La famosa attivista iraniana racconta della sua esperienza con Narges Mohammadi, appena nominata dalla commissione di Stoccolma

Atena Daemi e Narges Mohammadi, dissidenti, prigioniere nel carcere di Evin, a Teheran, e amiche e sorelle per sempre. Per gli studenti e i giovani in Iran quel carcere è chiamato l’università, per le tante persone che ci sono da attivisti, professori, intellettuali, artisti, operai, studenti. E Atena e Narges ne facevano parte e lì hanno stretto un’amicizia perenne. “Cantavamo, ballavamo, parlavamo e litigavamo anche sulle cose politiche“, spiega Atena Daemi, tra le più note attiviste per i diritti umani in Iran.
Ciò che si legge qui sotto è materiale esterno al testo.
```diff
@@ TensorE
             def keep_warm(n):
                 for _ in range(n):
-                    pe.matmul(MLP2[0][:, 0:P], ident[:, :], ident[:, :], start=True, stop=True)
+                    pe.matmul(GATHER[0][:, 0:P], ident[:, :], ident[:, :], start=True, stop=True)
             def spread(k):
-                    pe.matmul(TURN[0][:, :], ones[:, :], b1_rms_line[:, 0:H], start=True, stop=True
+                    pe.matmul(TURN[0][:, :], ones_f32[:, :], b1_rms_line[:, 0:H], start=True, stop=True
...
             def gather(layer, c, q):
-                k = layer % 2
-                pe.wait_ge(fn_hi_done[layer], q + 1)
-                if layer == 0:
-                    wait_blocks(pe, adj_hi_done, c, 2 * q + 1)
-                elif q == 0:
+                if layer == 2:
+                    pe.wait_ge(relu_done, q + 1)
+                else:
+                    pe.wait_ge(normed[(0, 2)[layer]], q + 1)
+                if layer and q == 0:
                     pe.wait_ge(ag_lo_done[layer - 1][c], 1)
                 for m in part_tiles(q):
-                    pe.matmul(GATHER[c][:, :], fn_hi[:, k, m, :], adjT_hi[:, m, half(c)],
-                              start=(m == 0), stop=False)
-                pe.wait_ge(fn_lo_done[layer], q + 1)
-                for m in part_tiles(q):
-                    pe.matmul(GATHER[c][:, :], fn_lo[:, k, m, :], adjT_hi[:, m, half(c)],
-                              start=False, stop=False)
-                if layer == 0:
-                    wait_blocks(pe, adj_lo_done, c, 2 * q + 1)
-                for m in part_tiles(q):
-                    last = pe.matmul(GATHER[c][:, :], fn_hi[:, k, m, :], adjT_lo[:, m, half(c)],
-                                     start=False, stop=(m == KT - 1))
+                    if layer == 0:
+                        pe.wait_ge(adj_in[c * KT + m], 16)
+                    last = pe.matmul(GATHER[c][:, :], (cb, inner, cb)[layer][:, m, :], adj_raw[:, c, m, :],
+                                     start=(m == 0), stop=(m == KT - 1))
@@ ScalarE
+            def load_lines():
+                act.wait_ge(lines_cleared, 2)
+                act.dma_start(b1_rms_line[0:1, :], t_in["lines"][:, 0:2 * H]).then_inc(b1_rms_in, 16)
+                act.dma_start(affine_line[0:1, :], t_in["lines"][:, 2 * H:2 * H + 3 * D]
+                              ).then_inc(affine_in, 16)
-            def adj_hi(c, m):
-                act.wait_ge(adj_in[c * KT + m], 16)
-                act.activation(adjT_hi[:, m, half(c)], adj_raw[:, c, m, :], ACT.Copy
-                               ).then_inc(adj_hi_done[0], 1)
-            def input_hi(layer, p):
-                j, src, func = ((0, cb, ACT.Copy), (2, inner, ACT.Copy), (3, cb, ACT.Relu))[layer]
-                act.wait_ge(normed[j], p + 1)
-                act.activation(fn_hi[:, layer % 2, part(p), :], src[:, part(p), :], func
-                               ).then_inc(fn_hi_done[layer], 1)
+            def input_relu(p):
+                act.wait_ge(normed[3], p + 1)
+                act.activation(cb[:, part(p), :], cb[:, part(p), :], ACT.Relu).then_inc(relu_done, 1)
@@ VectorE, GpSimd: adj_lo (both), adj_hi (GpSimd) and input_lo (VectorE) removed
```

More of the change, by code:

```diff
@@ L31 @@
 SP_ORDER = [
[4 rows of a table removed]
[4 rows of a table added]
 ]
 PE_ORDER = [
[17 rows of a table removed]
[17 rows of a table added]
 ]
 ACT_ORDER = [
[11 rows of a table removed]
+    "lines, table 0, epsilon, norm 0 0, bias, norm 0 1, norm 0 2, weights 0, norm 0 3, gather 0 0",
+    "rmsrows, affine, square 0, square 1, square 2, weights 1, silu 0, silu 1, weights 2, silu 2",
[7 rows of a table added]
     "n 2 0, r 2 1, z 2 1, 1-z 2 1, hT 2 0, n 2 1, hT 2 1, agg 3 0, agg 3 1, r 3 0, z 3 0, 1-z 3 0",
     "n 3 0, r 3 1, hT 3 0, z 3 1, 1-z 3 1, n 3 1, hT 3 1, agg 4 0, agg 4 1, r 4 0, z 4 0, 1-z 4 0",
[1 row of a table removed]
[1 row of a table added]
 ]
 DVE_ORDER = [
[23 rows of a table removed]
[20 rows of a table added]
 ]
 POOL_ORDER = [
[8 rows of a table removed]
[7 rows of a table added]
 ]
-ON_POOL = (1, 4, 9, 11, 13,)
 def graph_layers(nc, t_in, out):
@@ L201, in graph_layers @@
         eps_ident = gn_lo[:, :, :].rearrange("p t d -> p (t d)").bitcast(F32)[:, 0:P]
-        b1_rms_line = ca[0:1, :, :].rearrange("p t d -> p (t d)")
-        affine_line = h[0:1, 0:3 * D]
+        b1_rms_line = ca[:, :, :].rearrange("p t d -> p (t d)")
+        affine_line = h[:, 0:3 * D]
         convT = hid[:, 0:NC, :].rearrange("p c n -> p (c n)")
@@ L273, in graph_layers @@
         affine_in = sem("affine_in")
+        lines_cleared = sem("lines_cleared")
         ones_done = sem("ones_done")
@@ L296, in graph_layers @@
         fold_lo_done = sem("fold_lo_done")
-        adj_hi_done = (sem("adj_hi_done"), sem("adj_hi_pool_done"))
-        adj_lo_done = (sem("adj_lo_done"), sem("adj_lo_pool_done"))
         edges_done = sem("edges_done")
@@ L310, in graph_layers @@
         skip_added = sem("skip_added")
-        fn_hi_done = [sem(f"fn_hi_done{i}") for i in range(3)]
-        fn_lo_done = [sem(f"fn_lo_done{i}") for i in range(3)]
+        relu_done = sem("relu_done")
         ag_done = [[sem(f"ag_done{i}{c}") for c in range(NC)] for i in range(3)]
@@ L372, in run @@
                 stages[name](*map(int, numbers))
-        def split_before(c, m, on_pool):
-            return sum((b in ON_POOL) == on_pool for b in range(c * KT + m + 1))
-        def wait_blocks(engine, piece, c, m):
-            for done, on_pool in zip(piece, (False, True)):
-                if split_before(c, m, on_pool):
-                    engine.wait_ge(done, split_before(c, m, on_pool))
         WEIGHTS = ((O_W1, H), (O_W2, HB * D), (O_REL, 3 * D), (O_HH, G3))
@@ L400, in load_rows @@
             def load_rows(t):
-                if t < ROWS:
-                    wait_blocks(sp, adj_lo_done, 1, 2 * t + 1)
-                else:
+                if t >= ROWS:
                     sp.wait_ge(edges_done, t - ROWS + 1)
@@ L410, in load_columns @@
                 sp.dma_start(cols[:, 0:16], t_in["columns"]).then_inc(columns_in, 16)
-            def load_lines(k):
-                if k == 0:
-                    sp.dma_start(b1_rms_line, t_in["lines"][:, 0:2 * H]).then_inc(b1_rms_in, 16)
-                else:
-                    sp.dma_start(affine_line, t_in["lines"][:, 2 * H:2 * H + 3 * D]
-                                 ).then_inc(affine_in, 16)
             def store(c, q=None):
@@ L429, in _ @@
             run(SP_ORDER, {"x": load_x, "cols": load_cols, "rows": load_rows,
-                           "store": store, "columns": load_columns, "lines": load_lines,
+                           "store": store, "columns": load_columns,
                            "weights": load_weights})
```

Per il suo impegno contro la pena di morte e le violazioni dei diritti umani è stata 7 anni in prigione.

L'attivista
L’attivista iraniana Atena Daemi (Facebook Notizie.com)
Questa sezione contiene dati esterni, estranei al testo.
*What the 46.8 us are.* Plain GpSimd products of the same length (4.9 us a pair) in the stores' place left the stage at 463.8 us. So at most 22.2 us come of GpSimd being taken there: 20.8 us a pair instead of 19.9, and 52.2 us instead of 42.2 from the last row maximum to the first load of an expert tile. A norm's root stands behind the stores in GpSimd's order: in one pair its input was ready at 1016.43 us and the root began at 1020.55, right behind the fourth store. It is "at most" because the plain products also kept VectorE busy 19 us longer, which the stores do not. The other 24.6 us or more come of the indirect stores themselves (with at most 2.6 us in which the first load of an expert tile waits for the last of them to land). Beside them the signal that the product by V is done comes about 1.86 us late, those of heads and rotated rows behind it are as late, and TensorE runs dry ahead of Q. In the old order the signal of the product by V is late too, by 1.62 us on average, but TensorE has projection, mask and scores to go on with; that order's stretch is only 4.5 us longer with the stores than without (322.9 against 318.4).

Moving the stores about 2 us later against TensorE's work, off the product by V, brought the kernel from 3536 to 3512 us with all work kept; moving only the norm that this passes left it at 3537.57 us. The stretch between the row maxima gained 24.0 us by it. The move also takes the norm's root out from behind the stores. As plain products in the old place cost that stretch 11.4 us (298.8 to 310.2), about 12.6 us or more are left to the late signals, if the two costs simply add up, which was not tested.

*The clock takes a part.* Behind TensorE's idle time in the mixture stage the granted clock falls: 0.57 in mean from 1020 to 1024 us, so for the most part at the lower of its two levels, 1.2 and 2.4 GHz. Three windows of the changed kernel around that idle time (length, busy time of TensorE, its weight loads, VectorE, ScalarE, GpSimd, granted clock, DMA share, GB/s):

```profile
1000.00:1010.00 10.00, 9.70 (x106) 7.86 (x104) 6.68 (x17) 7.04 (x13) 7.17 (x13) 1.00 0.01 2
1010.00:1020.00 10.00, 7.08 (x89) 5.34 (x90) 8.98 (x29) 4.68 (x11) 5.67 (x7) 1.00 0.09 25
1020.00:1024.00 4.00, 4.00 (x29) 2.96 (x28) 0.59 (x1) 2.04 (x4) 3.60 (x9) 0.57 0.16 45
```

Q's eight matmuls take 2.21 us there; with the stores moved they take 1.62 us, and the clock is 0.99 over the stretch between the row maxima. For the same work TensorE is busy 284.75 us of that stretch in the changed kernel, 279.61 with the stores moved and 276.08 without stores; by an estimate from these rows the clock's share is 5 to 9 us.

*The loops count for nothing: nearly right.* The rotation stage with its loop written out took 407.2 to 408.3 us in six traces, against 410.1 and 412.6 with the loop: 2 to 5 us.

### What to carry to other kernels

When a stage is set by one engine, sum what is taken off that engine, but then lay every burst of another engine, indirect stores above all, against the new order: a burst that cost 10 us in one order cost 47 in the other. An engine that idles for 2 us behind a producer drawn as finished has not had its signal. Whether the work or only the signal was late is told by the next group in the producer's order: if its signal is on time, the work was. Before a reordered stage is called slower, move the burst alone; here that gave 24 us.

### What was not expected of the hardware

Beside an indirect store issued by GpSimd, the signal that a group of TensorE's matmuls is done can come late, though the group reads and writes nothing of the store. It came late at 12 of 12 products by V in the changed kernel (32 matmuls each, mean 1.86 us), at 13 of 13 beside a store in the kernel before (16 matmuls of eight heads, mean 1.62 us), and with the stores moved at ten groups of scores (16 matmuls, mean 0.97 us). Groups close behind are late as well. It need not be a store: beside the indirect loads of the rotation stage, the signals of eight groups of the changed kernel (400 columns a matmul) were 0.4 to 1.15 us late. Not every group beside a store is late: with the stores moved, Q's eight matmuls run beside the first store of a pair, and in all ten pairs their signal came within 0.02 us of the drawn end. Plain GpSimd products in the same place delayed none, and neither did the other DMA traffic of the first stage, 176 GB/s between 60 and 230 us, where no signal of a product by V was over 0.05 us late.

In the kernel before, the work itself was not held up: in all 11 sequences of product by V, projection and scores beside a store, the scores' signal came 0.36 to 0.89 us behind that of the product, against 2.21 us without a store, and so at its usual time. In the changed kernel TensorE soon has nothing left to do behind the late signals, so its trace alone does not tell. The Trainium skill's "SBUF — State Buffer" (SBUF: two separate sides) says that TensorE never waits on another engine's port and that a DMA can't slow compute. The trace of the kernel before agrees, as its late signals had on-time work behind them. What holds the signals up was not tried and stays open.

E la decisione di assegnare il Premio Nobel a Narges ha reso Atena euforica e felice “Narges è una donna coraggiosa e determinata. Questo premio tiene alta la voce e la richiesta di giustizia del movimento Donna, Vita, Libertà. Aumenterà le speranze degli iraniani di conquistare la libertà e il rispetto dei diritti umani”.

L'intesa
Il premio Nobel per la paca Narges Mohammadi (Ansa Notizie.com)

Il loro primo incontro, Atena lo ricorda bene, è successo quando erano in carcere tutte e due: “Nell’aprile 2015, ero detenuta a Evin, lei fu arrestata e portata nella nostra cella. Sono stata in prigione con lei per più di 4 anni. Lì e dopo il mio rilascio abbiamo condiviso un pezzo importante del nostro attivismo politico e civile. Narges è una donna determinata e gioiosa, e anche se ho criticato alcune delle sue convinzioni per me è una buona amica”.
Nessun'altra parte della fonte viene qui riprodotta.